* _Records provided_
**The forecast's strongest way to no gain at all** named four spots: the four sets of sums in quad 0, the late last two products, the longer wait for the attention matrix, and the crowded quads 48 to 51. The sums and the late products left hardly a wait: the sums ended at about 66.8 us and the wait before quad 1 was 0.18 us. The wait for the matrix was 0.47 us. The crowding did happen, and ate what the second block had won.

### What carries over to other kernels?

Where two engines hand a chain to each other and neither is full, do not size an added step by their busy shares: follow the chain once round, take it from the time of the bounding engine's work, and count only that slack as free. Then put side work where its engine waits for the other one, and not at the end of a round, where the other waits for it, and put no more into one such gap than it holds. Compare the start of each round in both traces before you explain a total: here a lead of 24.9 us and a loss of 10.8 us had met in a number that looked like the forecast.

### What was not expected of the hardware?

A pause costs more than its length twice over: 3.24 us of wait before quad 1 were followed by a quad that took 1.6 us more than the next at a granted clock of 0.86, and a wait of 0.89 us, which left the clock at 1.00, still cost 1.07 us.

* _What you need to do_
Among the lines above, find those with the string "forecast" and copy them.

* _Result of this exercise_
**The forecast's strongest way to no gain at all** named four spots: the four sets of sums in quad 0, the late last two products, the longer wait for the attention matrix, and the crowded quads 48 to 51. The sums and the late products left hardly a wait: the sums ended at about 66.8 us and the wait before quad 1 was 0.18 us. The wait for the matrix was 0.47 us. The crowding did happen, and ate what the second block had won.
Where two engines hand a chain to each other and neither is full, do not size an added step by their busy shares: follow the chain once round, take it from the time of the bounding engine's work, and count only that slack as free. Then put side work where its engine waits for the other one, and not at the end of a round, where the other waits for it, and put no more into one such gap than it holds. Compare the start of each round in both traces before you explain a total: here a lead of 24.9 us and a loss of 10.8 us had met in a number that looked like the forecast.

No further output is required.